Our children are 15 yr old (my step daughter), 3 yr old (our biological daughter), 2 more 3 yr olds (our foster babies), and a 2 month old (we plan to adopt). We also plan to have 1 more bio baby and adopt one more.

 

Last year, I had the opportunity to travel out of the country for work. During that time, I discovered how much I miss being me. Just me. I had forgotten what it was like to not depend on someone, to run my life the way I like it. I'm a bit (I'm underestimating here) of a control freak and having to be with someone really stresses me out.
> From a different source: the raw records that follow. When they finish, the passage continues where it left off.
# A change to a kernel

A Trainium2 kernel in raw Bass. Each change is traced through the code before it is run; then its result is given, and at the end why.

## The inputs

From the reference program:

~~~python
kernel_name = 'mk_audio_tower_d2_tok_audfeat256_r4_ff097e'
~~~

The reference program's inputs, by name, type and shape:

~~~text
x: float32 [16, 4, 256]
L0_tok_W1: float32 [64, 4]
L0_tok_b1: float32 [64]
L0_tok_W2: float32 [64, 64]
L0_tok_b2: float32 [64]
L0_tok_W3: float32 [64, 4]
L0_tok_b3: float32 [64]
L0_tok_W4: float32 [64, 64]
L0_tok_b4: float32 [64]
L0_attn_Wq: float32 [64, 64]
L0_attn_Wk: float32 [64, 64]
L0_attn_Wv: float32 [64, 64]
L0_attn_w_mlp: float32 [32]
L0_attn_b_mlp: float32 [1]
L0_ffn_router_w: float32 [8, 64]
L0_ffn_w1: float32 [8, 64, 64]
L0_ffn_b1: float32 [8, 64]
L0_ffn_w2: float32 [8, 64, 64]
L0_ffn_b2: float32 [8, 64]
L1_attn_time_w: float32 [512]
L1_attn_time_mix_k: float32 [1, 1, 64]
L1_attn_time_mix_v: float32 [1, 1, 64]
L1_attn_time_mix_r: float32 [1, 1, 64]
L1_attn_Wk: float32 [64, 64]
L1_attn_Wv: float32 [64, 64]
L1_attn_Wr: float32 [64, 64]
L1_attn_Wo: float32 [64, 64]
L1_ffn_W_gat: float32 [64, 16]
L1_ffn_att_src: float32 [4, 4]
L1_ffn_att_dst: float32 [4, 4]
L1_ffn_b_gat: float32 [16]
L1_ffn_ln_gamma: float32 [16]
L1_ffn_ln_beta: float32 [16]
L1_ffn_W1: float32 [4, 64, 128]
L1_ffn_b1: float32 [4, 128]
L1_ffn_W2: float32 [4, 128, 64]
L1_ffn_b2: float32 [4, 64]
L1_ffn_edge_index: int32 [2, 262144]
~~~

And before any assumptions take place, no I did not meet somebody else, nor did I have an affair. Just what feels like an enlightenment.

 

When I came home I explained to my partner that I wanted more out of life. Soon after that (btw, he pretends like that convo never took place) we had a HUGE argument over a settlement that took place between his ex and him. I told him, I no longer wanted anything to do with him or his daughter, and that I would gift him whatever amount of money he needed to leave my house. I continued with, how I need a man who has ambition, goals, desires more out of life. Not one who's just along for the ride. I have a full time job of which i am climbing the corporate ladder, I am a full time singer in a band (we are booked every weekend and some weekdays this year), I was the one that wanted to foster/adopt and take the most care of the children, and I help my grandparents and mother out with their family owned businesses. Not to mention, I just started a non-profit for children in foster care. I need someone that will be my partner and has that same drive, not a "yes" man, but a man that can hold his own weight.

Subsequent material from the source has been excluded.